SuaraJakartaCo– Ketua Gerakan Tani Syarikat Islam (Gertasi) DKJ, Salim Wehfany, mengimbau masyarakat untuk tetap tenang dan tidak bereaksi berlebihan dalam menyikapi isu dugaan temuan belatung pada salah satu menu Program Makan Bergizi Gratis (MBG) yang sempat viral di media sosial.
Salim menegaskan, program MBG merupakan inisiatif strateg.mapper Presiden Prabowo Subianto yang bertujuan meningkatkan kualitas gizi anak-anak sekolah di seluruh Indonesia. Ia meminta publik melihat persoalan tersebut secara proporsional dan menunggu hasil penelusuran resmi dari pihak terkait.
“Program Makan Bergizi Gratis ini adalah program mulia Presiden. Insiden yang terjadi bersifat kasuistik dan sedang ditangani secara serius.
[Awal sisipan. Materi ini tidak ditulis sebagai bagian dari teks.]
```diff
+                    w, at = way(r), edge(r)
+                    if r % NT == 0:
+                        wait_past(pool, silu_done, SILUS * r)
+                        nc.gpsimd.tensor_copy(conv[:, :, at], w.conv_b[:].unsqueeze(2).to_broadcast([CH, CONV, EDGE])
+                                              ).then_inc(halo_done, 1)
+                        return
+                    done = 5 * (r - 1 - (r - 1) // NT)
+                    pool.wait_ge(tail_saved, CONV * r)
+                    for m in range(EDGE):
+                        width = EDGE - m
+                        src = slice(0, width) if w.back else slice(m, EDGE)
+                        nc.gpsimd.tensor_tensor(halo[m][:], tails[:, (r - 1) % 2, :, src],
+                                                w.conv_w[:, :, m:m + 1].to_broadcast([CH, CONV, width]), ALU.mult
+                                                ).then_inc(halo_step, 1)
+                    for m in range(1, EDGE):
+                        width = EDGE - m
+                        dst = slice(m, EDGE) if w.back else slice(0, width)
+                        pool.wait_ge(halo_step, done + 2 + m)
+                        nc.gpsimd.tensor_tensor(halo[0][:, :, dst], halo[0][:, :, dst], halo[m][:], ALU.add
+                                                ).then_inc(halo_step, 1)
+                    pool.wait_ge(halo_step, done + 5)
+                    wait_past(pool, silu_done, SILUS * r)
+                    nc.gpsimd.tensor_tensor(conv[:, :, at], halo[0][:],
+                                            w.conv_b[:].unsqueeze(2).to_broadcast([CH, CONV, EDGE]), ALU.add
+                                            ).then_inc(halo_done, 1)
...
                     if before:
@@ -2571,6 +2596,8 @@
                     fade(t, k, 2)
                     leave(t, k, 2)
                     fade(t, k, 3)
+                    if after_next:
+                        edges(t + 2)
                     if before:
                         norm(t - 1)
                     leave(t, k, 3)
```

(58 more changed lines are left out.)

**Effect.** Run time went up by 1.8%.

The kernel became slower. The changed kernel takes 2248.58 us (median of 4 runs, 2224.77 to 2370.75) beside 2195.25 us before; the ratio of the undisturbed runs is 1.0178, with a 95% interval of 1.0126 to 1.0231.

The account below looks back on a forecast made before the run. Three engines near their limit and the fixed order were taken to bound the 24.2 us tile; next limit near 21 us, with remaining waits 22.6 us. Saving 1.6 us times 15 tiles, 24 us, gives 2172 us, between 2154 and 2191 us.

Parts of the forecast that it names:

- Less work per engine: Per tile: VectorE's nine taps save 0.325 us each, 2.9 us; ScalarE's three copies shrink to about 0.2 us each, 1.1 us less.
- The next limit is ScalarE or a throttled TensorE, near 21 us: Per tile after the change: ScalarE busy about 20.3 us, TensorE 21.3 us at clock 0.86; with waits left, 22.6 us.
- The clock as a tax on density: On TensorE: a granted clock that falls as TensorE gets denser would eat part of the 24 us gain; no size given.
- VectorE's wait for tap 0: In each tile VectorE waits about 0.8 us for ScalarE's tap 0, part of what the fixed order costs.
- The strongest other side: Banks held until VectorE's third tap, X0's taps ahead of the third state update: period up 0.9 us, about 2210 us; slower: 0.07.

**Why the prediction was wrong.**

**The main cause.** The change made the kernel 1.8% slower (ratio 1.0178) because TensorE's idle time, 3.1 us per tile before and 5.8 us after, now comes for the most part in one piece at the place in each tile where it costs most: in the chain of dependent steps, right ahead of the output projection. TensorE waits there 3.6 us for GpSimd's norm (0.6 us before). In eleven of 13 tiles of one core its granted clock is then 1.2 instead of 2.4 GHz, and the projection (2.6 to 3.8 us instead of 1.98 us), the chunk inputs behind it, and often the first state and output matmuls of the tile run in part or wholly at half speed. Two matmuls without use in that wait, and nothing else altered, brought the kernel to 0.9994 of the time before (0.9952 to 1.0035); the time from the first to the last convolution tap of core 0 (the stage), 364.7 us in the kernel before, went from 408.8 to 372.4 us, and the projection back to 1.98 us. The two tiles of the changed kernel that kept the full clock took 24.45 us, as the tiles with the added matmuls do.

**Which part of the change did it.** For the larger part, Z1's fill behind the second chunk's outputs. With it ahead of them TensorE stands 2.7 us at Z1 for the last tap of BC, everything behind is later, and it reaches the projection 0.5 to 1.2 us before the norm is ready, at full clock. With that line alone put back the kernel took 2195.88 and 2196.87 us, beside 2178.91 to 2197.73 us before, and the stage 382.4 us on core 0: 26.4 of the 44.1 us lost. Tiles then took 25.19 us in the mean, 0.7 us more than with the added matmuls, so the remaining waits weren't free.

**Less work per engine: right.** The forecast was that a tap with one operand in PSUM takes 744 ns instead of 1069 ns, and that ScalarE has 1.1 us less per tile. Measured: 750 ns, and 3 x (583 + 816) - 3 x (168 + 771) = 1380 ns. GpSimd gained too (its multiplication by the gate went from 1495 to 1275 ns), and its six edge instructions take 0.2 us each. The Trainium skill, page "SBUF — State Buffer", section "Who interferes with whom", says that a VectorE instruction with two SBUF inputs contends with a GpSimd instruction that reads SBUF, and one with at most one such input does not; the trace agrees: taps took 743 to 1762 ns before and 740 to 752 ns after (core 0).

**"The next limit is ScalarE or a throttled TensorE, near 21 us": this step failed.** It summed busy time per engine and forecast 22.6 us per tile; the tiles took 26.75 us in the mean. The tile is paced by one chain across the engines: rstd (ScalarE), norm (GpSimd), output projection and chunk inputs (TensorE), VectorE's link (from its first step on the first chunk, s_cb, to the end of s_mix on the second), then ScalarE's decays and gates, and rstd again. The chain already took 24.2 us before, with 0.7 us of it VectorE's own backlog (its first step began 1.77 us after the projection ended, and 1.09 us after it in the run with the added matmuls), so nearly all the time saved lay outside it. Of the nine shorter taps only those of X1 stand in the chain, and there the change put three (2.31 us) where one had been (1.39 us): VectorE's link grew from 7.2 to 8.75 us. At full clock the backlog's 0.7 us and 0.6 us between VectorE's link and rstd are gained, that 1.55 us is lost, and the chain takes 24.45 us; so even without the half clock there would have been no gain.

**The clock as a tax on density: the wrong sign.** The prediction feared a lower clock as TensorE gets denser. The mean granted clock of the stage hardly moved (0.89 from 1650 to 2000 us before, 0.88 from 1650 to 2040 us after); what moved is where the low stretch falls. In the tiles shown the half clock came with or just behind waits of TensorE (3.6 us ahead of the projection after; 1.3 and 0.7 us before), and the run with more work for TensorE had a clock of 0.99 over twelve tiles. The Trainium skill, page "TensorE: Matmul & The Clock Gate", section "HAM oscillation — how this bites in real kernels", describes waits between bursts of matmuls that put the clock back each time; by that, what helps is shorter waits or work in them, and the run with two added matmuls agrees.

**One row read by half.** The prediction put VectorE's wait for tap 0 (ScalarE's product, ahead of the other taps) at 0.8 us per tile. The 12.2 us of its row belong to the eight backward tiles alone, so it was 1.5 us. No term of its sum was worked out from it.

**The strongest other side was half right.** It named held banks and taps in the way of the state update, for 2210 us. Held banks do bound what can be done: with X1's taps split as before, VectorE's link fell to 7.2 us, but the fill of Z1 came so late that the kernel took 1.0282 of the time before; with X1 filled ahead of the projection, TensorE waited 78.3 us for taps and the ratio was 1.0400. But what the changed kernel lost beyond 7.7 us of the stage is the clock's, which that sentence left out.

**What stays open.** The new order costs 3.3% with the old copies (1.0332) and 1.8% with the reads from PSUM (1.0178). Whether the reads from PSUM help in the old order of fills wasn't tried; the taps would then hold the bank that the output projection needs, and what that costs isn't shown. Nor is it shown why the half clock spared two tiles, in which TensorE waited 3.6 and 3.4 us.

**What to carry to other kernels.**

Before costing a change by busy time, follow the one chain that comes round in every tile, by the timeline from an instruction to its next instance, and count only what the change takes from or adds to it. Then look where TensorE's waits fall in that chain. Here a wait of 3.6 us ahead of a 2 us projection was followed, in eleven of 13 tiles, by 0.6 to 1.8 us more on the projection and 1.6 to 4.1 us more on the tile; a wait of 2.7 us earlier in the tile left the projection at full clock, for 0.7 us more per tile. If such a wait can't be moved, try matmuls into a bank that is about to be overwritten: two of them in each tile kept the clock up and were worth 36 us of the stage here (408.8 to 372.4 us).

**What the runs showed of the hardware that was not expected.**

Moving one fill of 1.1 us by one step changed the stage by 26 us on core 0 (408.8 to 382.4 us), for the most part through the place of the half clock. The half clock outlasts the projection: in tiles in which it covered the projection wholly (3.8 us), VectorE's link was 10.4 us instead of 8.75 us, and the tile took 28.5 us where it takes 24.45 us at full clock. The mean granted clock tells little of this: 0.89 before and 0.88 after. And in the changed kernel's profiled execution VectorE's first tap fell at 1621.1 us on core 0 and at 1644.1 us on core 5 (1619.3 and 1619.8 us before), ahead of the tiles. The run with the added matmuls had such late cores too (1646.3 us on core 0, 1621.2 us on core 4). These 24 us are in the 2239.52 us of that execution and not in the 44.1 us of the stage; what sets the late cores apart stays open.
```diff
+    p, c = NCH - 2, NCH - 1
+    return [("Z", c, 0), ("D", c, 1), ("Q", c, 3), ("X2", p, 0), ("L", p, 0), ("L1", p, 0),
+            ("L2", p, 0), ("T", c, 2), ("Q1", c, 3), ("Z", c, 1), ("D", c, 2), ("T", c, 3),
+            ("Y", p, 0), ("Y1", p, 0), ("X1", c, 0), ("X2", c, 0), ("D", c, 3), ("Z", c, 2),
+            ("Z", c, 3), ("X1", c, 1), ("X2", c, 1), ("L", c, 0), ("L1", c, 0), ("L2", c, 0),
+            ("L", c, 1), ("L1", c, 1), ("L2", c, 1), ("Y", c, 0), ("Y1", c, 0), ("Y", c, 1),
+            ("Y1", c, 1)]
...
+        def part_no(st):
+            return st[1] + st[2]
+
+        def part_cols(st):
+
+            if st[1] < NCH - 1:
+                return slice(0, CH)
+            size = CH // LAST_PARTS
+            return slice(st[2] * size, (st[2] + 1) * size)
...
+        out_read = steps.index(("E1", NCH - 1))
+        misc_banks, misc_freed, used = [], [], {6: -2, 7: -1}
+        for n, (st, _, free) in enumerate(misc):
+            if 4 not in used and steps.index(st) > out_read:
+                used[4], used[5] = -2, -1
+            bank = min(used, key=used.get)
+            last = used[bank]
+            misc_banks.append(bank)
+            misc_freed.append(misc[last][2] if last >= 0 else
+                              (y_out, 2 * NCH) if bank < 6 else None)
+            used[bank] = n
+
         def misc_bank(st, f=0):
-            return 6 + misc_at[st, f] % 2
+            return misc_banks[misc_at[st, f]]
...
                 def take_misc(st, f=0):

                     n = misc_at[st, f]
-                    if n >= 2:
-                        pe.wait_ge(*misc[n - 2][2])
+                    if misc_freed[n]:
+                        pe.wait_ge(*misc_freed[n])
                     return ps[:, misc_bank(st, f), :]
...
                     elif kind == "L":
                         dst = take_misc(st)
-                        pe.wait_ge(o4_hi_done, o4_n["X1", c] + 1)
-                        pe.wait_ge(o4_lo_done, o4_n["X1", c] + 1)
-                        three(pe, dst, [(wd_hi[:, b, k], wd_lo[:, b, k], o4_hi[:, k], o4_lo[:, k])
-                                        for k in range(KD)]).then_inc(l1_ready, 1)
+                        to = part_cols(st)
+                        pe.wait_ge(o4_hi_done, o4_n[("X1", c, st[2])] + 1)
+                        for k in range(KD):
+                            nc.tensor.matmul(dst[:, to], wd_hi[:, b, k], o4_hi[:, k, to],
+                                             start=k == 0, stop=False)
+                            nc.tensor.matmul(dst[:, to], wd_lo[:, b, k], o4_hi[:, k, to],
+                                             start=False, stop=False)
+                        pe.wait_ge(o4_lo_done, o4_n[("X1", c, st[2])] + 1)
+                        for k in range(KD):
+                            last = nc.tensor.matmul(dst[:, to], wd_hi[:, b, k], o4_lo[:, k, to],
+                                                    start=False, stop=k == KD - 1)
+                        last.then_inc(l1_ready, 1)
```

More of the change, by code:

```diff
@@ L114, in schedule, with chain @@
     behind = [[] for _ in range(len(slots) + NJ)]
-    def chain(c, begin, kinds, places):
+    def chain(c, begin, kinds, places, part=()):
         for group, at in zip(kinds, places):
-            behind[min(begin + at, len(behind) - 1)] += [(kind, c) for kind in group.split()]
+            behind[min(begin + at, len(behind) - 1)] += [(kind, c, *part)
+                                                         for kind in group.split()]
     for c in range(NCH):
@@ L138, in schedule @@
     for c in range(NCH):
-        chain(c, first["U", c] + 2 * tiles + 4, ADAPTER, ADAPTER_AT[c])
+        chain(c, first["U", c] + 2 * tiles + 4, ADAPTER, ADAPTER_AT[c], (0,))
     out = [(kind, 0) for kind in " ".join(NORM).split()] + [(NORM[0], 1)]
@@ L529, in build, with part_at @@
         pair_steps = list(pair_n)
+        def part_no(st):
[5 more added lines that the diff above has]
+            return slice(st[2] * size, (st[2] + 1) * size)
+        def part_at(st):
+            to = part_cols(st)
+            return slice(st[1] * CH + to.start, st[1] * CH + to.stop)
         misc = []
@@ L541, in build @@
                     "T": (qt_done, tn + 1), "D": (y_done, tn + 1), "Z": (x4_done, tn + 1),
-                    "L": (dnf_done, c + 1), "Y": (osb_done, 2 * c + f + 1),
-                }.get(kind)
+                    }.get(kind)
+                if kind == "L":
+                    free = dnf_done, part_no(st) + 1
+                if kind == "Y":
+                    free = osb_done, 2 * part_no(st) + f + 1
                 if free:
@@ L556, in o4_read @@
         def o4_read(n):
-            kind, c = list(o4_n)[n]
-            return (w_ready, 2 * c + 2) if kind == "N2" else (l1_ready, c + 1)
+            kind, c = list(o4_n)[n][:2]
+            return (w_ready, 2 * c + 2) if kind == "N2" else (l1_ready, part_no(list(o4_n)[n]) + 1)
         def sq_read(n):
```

Masyarakat kami harapkan tetap objektif dan tidak membangun opini liar,” kata Salim dalam keterangannya di Jakarta, Jumat (…).
Minta Publik Fokus pada Investigasi Resmi
Menurut Salim, kegaduhan yang berlebihan justru berpotensi mengaburkan tujuan utama MBG, yakni memastikan anak-anak sekolah mendapatkan asupan gizi yang layak. Ia mengingatkan bahwa penyebaran informasi yang belum terverifikasi dapat memicu kepanikan dan merugikan keberlanjutan program.
“Kami mengajak masyarakat untuk menunggu hasil investigasi resmi. Biarkan tim pengawas dan pihak berwenang bekerja mengevaluasi standar operasional di lapangan,” ujarnya.
Ia juga mengimbau masyarakat agar tidak mudah terprovokasi oleh unggahan media sosial yang belum tentu mencerminkan kondisi sebenarnya.
Dorong Penguatan Pengawasan dan Higienitas
Meski demikian, Gertasi DKJ menegaskan bahwa aspek keamanan pangan dan kebersihan merupakan hal yang tidak bisa ditawar. Insiden ini, kata Salim, harus menjadi momentum untuk memperkuat sistem pengawasan terhadap penyedia makanan dalam program MBG.
Beberapa langkah yang dinilai perlu diperkuat antara lain audit berkala dan inspeksi mendadak ke dapur penyedia, pengetatan standar operasional prosedur (SOP) mulai dari pemilihan bahan baku hingga penyajian, serta edukasi kepada pihak sekolah dan siswa terkait mekanisme pelaporan keluhan secara formal.
“Pengawasan kolektif tetap diperlukan, namun dilakukan secara konstruktif demi perbaikan sistem, bukan untuk menjatuhkan program,” katanya.
Harap Program MBG Tetap Berjalan
Salim berharap polemik terkait dugaan keracunan ini tidak berlarut-larut dan tidak mengganggu keberlanjutan Program Makan Bergizi Gratis yang menyasar jutaan pelajar di Tanah Air.
“Tujuan kita sama, yakni memastikan anak-anak Indonesia sehat dan tidak ada lagi yang belajar dalam keadaan lapar. Ini membutuhkan kerja sama semua pihak,” ujarnya.
Ia juga mengingatkan komitmen Presiden Prabowo Subianto yang kerap disampaikan dalam berbagai kesempatan terkait keberpihakan kepada rakyat.
“Presiden berkali-kali menegaskan bahwa tidak boleh ada lagi anak-anak sekolah yang kelaparan di negeri ini. Program MBG adalah wujud nyata dari komitmen tersebut,” pungkas Salim.